### [Exercise brief]
Please copy each line of the listing below in which the word "Removes" appears.
--- Exercise input Enclosed Below ---
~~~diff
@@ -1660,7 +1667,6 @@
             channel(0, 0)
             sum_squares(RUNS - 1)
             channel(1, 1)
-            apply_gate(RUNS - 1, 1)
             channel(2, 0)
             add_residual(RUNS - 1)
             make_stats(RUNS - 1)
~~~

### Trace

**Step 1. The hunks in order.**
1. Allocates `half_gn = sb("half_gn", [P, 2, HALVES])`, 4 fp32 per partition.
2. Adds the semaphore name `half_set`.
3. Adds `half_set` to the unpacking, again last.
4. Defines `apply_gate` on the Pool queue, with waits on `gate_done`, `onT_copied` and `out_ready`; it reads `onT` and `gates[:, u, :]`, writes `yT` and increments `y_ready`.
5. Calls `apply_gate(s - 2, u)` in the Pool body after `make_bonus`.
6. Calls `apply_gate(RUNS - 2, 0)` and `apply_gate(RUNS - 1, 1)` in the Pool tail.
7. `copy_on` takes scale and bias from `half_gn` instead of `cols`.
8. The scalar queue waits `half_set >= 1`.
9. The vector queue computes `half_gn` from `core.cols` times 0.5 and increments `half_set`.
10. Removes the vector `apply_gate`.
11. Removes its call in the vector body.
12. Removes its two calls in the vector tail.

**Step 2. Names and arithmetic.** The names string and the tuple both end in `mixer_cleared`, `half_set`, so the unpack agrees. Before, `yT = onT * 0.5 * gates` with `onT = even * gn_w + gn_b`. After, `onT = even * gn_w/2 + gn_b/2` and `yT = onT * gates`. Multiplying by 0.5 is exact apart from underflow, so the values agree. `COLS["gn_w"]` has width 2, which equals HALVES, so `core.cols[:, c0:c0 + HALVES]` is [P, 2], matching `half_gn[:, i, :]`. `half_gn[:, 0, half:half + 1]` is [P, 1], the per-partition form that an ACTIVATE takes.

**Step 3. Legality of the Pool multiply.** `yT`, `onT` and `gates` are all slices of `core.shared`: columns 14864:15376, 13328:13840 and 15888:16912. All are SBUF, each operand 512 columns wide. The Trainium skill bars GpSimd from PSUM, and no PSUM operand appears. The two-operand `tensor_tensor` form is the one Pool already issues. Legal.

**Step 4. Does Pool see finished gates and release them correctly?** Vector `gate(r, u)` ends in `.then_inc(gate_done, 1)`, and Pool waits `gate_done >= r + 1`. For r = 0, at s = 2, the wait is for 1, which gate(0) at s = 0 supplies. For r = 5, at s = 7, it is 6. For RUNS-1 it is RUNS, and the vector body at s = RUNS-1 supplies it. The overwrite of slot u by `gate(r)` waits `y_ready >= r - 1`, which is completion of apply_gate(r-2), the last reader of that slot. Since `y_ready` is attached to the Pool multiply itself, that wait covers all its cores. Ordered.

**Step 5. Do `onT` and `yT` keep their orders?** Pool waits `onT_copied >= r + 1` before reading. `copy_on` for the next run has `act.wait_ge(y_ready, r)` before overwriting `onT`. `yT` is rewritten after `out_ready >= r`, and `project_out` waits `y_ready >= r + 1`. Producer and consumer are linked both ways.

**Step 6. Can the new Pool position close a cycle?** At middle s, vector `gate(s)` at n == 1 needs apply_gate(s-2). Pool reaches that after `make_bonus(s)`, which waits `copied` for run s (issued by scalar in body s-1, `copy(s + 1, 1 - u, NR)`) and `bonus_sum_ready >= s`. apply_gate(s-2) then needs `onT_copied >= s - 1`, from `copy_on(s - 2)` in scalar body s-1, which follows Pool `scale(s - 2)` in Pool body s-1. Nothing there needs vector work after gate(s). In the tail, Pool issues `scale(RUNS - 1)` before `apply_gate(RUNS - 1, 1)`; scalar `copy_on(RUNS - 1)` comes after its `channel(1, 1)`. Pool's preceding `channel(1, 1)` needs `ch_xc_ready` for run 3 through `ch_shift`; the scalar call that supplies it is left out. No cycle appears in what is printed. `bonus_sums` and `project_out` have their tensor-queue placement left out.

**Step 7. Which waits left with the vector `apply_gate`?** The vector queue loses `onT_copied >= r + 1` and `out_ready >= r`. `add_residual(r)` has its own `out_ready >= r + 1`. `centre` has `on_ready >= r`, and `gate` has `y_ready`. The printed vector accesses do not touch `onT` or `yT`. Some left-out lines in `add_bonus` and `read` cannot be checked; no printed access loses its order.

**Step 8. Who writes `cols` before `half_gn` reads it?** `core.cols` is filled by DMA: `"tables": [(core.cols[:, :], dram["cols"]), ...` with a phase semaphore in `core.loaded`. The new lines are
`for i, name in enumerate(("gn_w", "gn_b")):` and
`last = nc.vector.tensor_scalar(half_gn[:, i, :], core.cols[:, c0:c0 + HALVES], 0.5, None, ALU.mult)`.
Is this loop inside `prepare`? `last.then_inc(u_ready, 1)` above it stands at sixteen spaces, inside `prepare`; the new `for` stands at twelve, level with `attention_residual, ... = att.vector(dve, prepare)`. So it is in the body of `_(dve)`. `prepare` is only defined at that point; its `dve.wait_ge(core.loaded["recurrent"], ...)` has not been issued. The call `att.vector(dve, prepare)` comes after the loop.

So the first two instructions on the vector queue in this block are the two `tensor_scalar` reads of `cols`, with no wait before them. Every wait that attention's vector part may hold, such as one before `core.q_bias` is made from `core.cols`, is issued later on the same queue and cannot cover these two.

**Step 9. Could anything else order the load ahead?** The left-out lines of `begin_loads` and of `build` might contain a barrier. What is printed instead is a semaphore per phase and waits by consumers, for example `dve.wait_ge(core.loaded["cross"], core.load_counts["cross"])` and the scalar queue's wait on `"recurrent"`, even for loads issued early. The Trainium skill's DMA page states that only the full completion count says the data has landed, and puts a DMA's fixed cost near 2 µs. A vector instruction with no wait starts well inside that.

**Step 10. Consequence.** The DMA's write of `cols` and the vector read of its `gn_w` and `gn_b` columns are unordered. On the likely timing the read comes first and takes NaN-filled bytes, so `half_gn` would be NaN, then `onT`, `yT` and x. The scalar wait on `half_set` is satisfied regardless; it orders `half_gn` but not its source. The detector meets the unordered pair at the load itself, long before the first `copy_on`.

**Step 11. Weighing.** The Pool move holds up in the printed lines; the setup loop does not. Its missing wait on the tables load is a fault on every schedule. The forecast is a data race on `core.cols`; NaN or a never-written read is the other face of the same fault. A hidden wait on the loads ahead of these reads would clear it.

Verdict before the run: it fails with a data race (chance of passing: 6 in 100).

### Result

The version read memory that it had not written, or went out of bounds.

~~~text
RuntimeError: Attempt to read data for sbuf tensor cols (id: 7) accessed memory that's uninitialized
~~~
--- End of Enclosed Exercise input ---
### [Completed exercise]
10. Removes the vector `apply_gate`.
11. Removes its call in the vector body.
12. Removes its two calls in the vector tail.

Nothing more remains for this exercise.